----- Data extract

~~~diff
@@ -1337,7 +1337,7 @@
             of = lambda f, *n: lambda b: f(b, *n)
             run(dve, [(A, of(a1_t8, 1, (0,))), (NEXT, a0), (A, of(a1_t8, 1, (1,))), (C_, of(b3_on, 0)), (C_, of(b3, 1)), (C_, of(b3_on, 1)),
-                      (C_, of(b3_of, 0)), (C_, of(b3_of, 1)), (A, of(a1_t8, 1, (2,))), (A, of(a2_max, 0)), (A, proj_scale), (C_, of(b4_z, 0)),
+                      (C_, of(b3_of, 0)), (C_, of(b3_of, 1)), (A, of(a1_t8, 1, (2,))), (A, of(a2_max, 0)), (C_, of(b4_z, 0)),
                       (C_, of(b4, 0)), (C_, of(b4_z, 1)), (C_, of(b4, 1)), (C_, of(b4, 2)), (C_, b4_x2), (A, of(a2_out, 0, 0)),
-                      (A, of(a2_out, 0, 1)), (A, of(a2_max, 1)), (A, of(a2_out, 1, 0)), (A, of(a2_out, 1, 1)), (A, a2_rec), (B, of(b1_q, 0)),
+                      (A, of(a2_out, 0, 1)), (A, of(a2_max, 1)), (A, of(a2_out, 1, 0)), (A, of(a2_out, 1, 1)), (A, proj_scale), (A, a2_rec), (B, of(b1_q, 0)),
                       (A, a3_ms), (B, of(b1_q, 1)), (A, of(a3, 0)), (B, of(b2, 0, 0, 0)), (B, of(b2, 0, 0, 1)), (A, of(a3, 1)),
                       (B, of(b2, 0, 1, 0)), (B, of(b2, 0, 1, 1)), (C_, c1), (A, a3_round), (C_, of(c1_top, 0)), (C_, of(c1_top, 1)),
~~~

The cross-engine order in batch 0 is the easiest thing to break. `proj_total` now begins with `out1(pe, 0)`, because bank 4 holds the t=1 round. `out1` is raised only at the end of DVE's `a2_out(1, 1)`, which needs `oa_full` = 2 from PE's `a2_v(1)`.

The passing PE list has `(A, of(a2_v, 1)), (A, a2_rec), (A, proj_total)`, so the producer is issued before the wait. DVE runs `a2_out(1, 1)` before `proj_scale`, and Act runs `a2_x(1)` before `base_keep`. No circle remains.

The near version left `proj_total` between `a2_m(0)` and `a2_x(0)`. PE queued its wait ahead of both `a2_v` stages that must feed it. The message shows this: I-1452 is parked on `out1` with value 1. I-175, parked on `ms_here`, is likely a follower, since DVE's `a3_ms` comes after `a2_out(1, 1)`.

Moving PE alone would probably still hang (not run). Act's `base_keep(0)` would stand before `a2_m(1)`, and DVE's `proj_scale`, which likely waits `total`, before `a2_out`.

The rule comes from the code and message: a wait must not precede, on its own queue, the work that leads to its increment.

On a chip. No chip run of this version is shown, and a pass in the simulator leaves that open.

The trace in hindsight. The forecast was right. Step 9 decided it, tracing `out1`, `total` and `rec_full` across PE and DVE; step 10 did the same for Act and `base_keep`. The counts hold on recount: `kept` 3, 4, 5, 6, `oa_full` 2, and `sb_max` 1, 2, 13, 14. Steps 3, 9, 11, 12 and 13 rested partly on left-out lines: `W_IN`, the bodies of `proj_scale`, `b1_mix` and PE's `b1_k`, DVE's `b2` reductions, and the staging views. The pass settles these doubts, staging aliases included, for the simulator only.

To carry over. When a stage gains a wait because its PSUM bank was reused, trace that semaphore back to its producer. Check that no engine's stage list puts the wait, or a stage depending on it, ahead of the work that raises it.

----------

» Work to be completed
In the records above, how many lines contain the word "message"? State only the number.

» Answer for this exercise
2